Exceptions and Limitations

The INCDPA includes the usual exceptions and limitations by stating that the law will not restrict a controller or processor from collecting, using, or retaining personal data to "conduct internal research to develop, improve, or repair products, services or technology"; "effectuate a product recall"; "identify and repair technical errors that impair existing or intended functionality"; or "perform internal operations" that are reasonable based on consumer expectations or the consumer relationship.

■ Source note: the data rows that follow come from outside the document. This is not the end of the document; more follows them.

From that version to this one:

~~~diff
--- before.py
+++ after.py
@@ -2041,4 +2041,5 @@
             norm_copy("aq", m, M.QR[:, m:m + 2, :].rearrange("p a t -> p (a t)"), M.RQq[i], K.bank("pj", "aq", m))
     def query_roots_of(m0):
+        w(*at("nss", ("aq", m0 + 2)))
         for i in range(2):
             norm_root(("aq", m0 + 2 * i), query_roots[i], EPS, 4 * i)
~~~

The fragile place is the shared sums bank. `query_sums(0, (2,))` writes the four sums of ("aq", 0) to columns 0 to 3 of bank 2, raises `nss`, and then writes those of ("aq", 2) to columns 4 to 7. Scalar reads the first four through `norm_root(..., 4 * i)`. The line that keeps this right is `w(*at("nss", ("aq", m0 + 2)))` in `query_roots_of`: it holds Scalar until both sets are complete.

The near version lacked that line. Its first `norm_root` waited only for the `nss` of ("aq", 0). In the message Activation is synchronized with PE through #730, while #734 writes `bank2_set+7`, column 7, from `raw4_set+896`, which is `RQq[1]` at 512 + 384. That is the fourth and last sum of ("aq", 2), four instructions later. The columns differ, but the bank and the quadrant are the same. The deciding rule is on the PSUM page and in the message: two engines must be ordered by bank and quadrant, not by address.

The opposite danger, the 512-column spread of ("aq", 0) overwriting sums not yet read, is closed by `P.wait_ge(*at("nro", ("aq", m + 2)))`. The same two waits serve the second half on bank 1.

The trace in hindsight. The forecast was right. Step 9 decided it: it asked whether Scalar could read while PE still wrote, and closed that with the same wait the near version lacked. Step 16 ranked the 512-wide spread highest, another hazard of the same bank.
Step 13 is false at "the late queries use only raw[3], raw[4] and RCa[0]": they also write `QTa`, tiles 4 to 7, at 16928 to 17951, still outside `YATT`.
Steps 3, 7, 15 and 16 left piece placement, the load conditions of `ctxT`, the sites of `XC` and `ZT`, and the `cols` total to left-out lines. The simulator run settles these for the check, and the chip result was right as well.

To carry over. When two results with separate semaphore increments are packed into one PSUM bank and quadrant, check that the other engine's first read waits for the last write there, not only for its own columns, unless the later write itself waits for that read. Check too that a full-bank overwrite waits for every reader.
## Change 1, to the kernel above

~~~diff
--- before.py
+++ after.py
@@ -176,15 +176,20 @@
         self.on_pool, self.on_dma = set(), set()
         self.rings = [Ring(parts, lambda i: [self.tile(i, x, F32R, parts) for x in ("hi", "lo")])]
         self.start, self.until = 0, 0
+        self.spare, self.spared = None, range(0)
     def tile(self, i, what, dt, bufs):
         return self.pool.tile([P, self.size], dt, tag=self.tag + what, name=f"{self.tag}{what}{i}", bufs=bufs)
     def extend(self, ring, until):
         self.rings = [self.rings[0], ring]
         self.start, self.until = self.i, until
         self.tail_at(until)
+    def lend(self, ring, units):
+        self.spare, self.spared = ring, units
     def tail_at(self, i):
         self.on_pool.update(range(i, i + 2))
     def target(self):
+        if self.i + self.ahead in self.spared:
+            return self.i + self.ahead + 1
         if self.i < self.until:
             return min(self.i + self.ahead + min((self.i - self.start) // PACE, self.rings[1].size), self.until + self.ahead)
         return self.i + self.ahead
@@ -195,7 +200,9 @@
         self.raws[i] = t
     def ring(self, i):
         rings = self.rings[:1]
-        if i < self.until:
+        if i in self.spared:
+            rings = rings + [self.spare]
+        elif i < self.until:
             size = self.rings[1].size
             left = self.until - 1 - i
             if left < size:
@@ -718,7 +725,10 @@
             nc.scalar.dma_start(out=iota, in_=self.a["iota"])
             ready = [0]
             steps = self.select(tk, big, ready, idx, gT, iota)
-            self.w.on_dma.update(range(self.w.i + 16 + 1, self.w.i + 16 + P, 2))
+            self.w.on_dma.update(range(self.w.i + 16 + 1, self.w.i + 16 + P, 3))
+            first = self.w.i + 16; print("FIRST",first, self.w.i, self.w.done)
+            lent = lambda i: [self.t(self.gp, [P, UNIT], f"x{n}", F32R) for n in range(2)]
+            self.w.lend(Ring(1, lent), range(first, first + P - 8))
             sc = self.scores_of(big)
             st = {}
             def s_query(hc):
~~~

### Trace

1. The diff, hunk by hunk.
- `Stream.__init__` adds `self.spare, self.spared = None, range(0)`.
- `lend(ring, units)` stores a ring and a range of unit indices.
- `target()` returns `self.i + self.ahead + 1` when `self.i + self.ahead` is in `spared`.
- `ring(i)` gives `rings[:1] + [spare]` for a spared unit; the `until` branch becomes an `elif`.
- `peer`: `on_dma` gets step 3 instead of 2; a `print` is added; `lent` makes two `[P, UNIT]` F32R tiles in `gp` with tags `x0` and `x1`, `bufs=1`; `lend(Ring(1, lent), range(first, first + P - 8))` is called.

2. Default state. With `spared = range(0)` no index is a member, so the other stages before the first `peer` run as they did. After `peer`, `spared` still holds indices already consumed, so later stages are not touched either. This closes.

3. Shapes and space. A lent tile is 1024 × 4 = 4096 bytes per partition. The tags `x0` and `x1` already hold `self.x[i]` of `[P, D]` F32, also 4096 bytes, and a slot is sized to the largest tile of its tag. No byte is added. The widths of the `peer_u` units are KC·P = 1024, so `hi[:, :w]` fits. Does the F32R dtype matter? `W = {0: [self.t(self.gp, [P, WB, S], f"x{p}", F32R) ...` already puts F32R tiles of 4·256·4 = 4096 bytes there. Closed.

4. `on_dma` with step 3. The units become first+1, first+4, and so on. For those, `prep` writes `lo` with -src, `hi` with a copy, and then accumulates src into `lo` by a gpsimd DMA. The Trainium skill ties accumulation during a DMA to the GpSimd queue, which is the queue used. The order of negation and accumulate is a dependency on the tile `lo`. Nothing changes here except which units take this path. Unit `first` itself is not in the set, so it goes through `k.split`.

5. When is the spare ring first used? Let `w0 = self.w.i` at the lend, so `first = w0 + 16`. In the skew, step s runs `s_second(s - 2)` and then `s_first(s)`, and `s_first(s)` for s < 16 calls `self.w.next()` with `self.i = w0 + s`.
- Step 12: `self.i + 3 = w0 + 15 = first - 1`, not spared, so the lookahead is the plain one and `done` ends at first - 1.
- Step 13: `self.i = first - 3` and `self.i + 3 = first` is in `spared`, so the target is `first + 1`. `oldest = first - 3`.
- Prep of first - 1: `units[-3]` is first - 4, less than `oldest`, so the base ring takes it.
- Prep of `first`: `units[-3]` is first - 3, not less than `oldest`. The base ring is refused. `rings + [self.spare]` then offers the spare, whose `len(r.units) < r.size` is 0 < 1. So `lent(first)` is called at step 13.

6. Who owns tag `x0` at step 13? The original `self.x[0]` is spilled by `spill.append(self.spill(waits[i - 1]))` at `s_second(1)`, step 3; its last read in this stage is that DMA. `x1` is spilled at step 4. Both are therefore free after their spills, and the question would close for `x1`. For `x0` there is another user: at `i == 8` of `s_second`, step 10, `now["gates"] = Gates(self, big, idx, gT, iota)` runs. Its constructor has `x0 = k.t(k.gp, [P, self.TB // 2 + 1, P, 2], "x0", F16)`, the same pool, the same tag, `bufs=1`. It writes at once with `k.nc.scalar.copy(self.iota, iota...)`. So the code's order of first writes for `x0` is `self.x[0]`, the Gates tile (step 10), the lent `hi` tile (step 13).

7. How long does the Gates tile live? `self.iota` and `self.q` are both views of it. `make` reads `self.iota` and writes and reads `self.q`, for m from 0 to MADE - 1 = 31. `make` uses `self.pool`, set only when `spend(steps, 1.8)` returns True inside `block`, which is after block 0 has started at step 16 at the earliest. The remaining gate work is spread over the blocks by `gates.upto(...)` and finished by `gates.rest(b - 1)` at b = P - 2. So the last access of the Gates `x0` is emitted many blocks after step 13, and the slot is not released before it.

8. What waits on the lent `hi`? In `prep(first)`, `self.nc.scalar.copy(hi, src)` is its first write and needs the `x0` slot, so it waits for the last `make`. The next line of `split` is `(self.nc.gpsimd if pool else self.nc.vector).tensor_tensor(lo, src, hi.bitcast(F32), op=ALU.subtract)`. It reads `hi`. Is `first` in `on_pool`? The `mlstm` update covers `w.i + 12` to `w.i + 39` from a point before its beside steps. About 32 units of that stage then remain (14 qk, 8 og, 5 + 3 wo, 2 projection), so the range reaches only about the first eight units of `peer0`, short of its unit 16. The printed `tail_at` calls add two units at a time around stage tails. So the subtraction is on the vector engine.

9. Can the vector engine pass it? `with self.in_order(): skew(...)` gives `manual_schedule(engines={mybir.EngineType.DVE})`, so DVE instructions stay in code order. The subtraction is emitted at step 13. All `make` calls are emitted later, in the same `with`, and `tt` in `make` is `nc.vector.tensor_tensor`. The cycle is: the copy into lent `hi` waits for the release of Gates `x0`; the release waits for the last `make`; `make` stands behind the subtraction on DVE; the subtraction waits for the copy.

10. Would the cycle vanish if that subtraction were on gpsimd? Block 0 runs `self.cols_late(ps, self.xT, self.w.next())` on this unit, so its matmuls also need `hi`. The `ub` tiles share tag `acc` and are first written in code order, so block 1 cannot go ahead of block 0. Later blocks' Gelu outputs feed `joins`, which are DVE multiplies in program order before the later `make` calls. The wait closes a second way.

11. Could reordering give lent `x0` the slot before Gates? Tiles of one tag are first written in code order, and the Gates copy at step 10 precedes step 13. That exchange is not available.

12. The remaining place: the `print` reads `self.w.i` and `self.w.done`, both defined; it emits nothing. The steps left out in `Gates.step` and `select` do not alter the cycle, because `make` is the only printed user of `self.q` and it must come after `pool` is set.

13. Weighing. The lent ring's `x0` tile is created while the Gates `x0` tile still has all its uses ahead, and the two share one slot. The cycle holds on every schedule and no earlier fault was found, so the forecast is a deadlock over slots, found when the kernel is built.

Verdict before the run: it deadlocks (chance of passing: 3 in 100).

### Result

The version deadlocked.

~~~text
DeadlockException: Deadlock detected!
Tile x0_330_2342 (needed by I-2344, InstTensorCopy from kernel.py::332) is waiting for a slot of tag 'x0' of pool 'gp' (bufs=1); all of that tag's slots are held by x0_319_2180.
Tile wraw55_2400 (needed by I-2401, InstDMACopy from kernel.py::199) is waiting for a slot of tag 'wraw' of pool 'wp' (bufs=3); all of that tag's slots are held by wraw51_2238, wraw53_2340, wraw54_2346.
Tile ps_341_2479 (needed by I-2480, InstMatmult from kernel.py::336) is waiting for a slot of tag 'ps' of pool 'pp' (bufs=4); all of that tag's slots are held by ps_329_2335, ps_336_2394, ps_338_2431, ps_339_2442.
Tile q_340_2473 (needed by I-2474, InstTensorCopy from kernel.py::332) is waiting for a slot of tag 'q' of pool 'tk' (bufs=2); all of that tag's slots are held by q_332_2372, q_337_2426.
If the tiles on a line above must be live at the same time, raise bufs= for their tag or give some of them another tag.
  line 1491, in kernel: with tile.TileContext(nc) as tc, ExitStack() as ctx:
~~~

In addition, the INCDPA allows controllers and processors to disclose personal data when necessary to "comply with a civil, criminal, or regulatory inquiry, investigation, subpoena, or summons by a federal, state, local, or other governmental authority" or "cooperate with law enforcement agencies concerning conduct or activity that the controller or processor reasonably and in good faith believes may violate federal, state, or local laws, rules, or regulations."

The INCDPA further allows companies to "take immediate steps to protect an interest that is essential for the life or physical safety of the consumer or of another individual, if the processing cannot be manifestly based on another legal basis."

No Private Right of Action

There is no private right of action afforded to consumers for violations of the INCDPA under this or "any other law."

AG Authority and Penalties for Non-Compliance

The INCDPA gives the Indiana attorney general (AG) exclusive enforcement authority and provides that whenever the AG "has reasonable cause to believe that any person has engaged in, is engaging in, or is about to engage in any violation of [the INCDPA], the [AG] is empowered to issue a civil investigative demand to investigate the suspected violation." The AG may seek an injunction and civil penalties for violations, not to exceed $7,500 per violation, along with attorneys' fees. The INCDPA does not give any rulemaking authority to the AG and does not fund or create a privacy-focused enforcement bureau (such as the California Privacy Protection Agency (CPPA), which was created under the California privacy law).

Cure Period

The AG must give a company notice and a chance to cure any alleged violation of the INCDPA within 30 days of receiving the notice of violation. If the company fails to take remedial measures within 30 days, the AG may initiate an action against the company, including by seeking injunctive and monetary relief.

Looking Ahead

Iowa and Indiana will not be the only states to pass comprehensive privacy laws in 2023. The statehouses in Montana and Tennessee have already passed their own privacy laws that are awaiting the governors' signatures. More states are likely to follow suit. Companies are advised to actively monitor proposed state legislation and prepare to comply with new state privacy laws.

DWT's Privacy and Security team regularly counsels clients on how their business practices can comply with state privacy laws. We will continue to monitor the rapid development of other state and new federal privacy laws and regulations.

[1] "Processing" is broadly defined to include collecting, using, storing, disclosing, analyzing, deleting, or modifying personal data.

[2] The exception is the California law, which uses the concepts of a "business," a "service provider," and a "third party."

[3]The law also does not restrict riverboat casino operators in their implementation and operation of facial recognition technology approved by the Indiana Gaming Commission.

[4] The consent requirement is similar to provisions in the Colorado, Connecticut, and Virginia privacy laws. Consent can be obtained by electronic means or "any other unambiguous affirmative action."